How unreliable do you have to be to get a job?

I couldn't believe the article that I read this morning. It would seem that it is non PC to advertise for a "reliable" worker.

When it comes to hiring staff, there are plenty of legal pitfalls employers need to watch out for these days.

So recruitment agency boss Nicole Mamo was especially careful to ensure her advert for hospital workers did not offend on grounds of race, age or sexual orientation.

However, she hadn't reckoned on discriminating against a wholly different section of the community - the completely useless.

Is your mind boggling yet? If not read on.

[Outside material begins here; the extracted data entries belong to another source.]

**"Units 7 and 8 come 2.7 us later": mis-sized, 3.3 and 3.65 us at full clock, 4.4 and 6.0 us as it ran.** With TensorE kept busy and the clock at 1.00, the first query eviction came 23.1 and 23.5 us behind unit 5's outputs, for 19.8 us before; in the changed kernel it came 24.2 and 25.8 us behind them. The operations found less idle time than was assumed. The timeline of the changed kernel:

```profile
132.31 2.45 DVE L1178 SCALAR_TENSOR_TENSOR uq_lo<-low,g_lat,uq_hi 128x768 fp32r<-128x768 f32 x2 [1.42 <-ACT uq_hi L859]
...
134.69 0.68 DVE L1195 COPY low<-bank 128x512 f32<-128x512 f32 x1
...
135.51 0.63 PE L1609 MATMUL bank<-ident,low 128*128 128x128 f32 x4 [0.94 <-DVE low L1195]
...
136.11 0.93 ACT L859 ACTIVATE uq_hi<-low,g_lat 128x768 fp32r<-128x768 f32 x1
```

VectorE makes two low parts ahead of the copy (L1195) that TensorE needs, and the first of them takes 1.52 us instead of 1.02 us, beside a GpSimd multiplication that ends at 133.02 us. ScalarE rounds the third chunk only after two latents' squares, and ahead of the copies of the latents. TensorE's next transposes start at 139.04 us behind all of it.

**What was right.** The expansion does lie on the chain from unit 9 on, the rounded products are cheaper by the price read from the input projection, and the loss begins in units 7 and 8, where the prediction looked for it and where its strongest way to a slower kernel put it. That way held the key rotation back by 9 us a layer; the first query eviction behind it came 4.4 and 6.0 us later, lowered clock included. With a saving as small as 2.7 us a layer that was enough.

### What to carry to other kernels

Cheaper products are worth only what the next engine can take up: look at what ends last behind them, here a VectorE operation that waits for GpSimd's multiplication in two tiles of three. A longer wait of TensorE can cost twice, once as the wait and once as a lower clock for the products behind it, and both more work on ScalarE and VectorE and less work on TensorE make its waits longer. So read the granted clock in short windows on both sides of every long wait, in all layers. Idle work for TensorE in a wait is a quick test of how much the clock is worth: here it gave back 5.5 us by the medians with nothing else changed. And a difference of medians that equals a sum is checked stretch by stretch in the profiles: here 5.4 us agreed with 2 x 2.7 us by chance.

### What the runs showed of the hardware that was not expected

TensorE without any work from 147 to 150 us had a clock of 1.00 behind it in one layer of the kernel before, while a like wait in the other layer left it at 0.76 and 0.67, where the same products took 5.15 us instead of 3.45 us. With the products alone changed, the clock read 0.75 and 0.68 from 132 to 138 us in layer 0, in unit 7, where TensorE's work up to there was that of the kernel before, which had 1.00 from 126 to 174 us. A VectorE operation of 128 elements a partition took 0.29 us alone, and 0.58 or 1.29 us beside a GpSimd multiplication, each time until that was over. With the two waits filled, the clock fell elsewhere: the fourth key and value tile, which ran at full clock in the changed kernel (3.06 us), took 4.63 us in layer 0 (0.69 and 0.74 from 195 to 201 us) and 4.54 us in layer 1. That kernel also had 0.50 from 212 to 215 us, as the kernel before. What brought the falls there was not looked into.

When she ran the ad past a job centre, she was told she couldn't ask for 'reliable' and 'hard-working' applicants because it could be offensive to unreliable people.

I feel sorry for the people who have such idiocy to put up with.

'Even the woman at the jobcentre agreed it was ridiculous but explained it was policy because they could get sued for being discriminatory against unreliable people.'

The advert is here.

reliable

And of course we have the usual weasel words:

Yesterday the Department for Work and Pensions said it could not comment on the conversation Mrs Mamo had with the member of staff at Thetford.

Read the whole article here in the Mail

1 comment:

  1. Not sure that being sued by unreliable people for discrimination would be something for the DWP to be worried about - a genuinely unreliable plaintiff would probably not bother turning up to court.

    I also spot a means of saving LOTS of taxpayers' money:

    Instead of the government-funded NHS "human resources" employees paying private recruiters to write job adverts and then pass these on so that the government-funded JobCentre+ does all the running around looking for people to fill the post, why not get off their fat bottoms, cut out the middle-man (or woman in this case), and recruit directly, or approach the government-funded JobCentre+ themselves, thus saving valuable NHS resources instead of throwing them at someone to do their job for them?

    Or is a "human resource" role within the NHS somehow different to that in private companies?